Breakdown: Why we're breaking heat records, and when we'll see relief

MEMPHIS, TN (WMC) - A strong ridge of high pressure remains in control of the weather in the Southeastern U.S. and the Mid-South.

Warm and mainly dry air associated with the system allowed temperatures to exceed record limits Monday. The high temperature in Memphis reached 93 degrees breaking the previous record (91) for May 14 set back in 1988.

Records were also either tied or broken in Jonesboro, Arkansas; Tupelo, Mississippi; and Jackson, Tennessee.

More record heat is expected Tuesday afternoon as the hot and mainly dry pattern continues.

One exception Tuesday will be a slight chance of a few afternoon showers or storms developing. Gulf moisture is increasing and with the daytime heating, a few showers or storms can't be ruled out.

Rain chances will increase Tuesday night into Wednesday but this will be due to a very weak cold front and upper-level low moving into the area.
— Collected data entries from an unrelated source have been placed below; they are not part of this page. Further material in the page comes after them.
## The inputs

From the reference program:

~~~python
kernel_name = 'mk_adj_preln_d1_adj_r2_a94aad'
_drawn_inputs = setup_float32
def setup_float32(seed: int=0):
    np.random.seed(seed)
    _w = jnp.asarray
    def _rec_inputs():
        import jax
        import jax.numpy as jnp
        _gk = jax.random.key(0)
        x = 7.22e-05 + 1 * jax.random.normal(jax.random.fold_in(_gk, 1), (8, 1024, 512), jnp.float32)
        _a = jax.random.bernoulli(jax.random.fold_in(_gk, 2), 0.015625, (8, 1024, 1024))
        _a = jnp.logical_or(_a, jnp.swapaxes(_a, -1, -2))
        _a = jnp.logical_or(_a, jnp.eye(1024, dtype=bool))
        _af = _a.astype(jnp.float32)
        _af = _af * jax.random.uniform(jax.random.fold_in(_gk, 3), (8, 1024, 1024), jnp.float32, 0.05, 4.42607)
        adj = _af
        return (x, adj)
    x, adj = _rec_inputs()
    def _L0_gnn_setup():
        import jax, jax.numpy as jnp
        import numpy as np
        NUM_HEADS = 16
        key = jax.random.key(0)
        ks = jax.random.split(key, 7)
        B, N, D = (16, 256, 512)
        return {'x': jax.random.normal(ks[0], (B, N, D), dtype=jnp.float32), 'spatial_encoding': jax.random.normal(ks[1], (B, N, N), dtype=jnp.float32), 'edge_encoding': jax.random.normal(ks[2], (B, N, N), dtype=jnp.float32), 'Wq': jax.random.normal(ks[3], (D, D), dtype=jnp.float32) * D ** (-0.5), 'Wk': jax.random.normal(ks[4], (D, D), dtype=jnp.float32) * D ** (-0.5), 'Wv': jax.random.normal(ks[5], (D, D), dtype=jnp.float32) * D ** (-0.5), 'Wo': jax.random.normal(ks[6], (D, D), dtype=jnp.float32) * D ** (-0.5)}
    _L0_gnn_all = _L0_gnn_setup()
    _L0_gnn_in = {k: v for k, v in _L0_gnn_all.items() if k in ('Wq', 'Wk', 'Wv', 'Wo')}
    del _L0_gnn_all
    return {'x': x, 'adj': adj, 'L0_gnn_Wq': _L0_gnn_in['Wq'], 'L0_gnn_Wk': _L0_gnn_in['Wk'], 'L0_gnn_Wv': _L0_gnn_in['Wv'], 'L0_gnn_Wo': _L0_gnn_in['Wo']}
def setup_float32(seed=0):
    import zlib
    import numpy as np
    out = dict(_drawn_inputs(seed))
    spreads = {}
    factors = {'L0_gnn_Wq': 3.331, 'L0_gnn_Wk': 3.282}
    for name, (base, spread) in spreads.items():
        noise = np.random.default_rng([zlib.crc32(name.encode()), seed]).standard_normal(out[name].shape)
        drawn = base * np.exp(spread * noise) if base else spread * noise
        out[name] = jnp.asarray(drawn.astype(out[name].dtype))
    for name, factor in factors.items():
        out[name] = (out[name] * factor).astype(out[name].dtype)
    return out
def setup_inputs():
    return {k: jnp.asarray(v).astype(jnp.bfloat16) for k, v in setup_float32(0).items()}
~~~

The front will not pass completely through the Mid-South but it should make its way to the Mississippi River, which will trigger scattered showers for much of the Mid-South Tuesday night through Wednesday.

The front is expected to then stall over the area and drift slightly north accompanied by a steady flow of Gulf moisture south of the front. This will keep rain and possibly a few thunderstorms in the area for much of the day Thursday into Thursday night.

The front will then continue lifting north which will allow warmer and drier air to filter in from the southwest. There will still be a slight chance of a few showers or storms Friday but most of the Mid-South will be warm, muggy, and mainly dry.

This, in turn, will push temperatures above average for the end of the week and the warm-up will continue into the weekend as highs climb back into the lower 90s and bringing the possibility of more record highs being tied or broken.  And that's the breakdown.